In the glossary of The Actual Freedom Trust Library you can find annotations and related correspondence on affection, aggression, desire, doubt, fear, feeling, emotion, instinct, nurture, pride, sorrow as well as their antidotes – actual, apperception, contemplation, fact, happy, harmless, sensuousness, judgement and common sense. Reading and re-reading I found to be an excellent tool to make myself familiar with, and accustomed to, the radical and iconoclastic way of actualism and to rewire my brain into the new way of thinking and acting.

RESPONDENT: There is so much misunderstanding at this point that I don’t know if I want to try and continue with the discussion.

VINEETO: I wrote to No 13 just a few weeks ago:

[Vineeto]: Knowing my own process, and therefore having studied the Human Condition in detail, I indeed know a lot about ‘what others may or may not believe’ and what may therefore be useful hints or clarifications in order to free oneself from one’s social identity and one’s instinctual passions. After all, the Human Condition is common to all and does not vary very much in each person. Aggression is aggression in man or woman, young or old, East or West, as are the other instinctual passions. The social identity has a few more possible variations according to the particular culture that one was raised in, but the basic moral and spiritual beliefs are very much alike. Everyone believes that an immortal spirit or soul inhabits this flesh-and-blood body and that for the sake of one’s ‘eternal future’ one should aspire to follow the ‘good’ and ‘right’. Underpinning the ‘good’ and the ‘right’ there is also instilled the common fear of retribution, punishment, ostracism and ridicule should one dare to stray from the well-worn path. <snip> Out of many pure consciousness experiences, I don’t need ‘to assume’ – I know the Human Condition in its totality, in myself and therefore in everybody, because I can see it from not being afflicted by it for a certain period of time.  [endquote].

I have lived in the world of Eastern teachings and I have disentangled myself from the intricate web of all spiritual belief systems – and therefore I know spiritual practice very well.

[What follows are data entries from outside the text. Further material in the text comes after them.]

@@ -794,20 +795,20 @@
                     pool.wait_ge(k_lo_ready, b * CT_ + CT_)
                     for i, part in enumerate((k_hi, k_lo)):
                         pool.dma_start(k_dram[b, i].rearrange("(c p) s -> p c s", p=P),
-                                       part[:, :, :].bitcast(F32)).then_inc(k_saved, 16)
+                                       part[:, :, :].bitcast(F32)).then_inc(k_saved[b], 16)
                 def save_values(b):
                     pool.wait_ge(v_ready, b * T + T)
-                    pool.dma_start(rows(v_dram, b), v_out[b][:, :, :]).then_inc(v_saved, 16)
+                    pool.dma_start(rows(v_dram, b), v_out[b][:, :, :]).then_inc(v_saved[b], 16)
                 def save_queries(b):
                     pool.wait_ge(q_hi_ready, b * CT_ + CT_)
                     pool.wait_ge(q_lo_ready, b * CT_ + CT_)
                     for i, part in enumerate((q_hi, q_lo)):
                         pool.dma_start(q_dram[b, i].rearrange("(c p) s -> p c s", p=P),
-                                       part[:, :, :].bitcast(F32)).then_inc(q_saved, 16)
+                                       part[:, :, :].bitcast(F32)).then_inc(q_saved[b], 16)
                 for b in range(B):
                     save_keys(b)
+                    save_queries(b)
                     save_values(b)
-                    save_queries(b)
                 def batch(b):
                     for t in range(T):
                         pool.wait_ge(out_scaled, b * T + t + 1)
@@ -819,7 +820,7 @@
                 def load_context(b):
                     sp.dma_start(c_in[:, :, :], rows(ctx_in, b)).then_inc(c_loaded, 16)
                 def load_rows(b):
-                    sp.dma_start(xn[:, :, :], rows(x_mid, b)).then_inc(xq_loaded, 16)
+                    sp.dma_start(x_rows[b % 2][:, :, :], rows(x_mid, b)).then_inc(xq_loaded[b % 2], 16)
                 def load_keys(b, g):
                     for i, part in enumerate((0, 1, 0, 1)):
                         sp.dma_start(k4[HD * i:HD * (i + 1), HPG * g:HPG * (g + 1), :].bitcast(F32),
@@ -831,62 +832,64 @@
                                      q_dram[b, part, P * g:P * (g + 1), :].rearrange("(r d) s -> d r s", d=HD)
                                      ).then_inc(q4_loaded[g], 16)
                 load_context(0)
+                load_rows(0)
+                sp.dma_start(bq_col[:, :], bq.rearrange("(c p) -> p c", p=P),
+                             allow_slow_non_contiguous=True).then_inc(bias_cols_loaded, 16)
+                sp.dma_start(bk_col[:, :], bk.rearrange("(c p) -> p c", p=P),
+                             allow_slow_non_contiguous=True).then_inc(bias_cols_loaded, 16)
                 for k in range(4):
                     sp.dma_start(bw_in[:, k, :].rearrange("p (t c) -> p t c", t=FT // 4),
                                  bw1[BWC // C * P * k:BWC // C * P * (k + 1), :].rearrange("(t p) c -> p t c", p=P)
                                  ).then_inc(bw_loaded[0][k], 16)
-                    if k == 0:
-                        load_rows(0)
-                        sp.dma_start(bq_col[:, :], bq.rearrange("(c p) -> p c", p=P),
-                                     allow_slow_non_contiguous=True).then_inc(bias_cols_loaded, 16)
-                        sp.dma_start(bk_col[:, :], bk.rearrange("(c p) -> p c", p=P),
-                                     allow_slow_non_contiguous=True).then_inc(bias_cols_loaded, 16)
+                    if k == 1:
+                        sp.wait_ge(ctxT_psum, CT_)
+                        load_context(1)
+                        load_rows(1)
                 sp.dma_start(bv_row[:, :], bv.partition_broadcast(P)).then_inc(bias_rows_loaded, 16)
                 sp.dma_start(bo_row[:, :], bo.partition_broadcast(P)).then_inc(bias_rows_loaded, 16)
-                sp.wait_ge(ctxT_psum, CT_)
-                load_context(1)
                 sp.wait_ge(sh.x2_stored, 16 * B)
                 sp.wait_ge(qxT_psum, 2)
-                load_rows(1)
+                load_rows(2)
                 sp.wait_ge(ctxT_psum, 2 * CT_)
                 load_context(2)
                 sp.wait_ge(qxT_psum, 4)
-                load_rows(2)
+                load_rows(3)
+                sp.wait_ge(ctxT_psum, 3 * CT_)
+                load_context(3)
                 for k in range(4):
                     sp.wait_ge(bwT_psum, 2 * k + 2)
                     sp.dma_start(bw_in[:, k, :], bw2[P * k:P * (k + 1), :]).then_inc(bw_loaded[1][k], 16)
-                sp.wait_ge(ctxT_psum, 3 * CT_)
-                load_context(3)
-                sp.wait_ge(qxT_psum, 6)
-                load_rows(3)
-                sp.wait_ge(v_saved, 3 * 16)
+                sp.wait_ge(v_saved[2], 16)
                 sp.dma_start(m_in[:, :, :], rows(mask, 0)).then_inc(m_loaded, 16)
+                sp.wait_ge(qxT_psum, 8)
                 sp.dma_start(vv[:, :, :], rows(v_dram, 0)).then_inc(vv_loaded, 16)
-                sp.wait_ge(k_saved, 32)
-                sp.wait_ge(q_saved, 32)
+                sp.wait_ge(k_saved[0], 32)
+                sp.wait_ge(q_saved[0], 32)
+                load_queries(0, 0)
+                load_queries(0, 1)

I was not only a committed participant and faithful devotee in the spiritual world but I have now broken through the ‘sacred ceiling’ and left behind ‘that which is sacred, holy’.

Because I have encountered them myself I also know the objections, doubts and the various pitfalls when questioning the spiritual world-view – a necessary and unavoidable prerequisite to start on the path to Actual Freedom.

That’s why I think that this is not a matter of misunderstanding. But there is certainly disagreement, which is inevitable because Actual Freedom lies 180 degrees opposite to all spiritual beliefs. As I see it, getting to the bottom of a matter is the very point of having a discussion. If one encounters disagreement, then a discussion facilitates an investigation of all the facts involved and accord is reached on the basis of facts. Then it is not a matter of personal opinion or a matter of right and wrong or merely an acceptance or rejection of some authority figure, but the facts can then speak for themselves.

KONRAD: Take anger. If you never feel anger, you cannot feel revolted by the fact that Nazi Germany has slaughtered 5 million Jews. So the elimination of this emotion can make you stop investigating the causes of this, and thus make it possible that it will happen again. Therefore the question is not how to eliminate anger, but to investigate when anger is at its place, and when not.

VINEETO: Anger is in its very nature destructive. How can anger about Nazis in Germany eliminate suffering. The retribution from the ‘good’ guys that took place at the end of World War II was as cruel, uncontrolled and devastatingly disastrous as the actions of the ‘bad’ guys before. To investigate the causes of violence and eliminate them, I don’t need to be angry, I only need to apply understanding and intelligence. Anger will always be blind.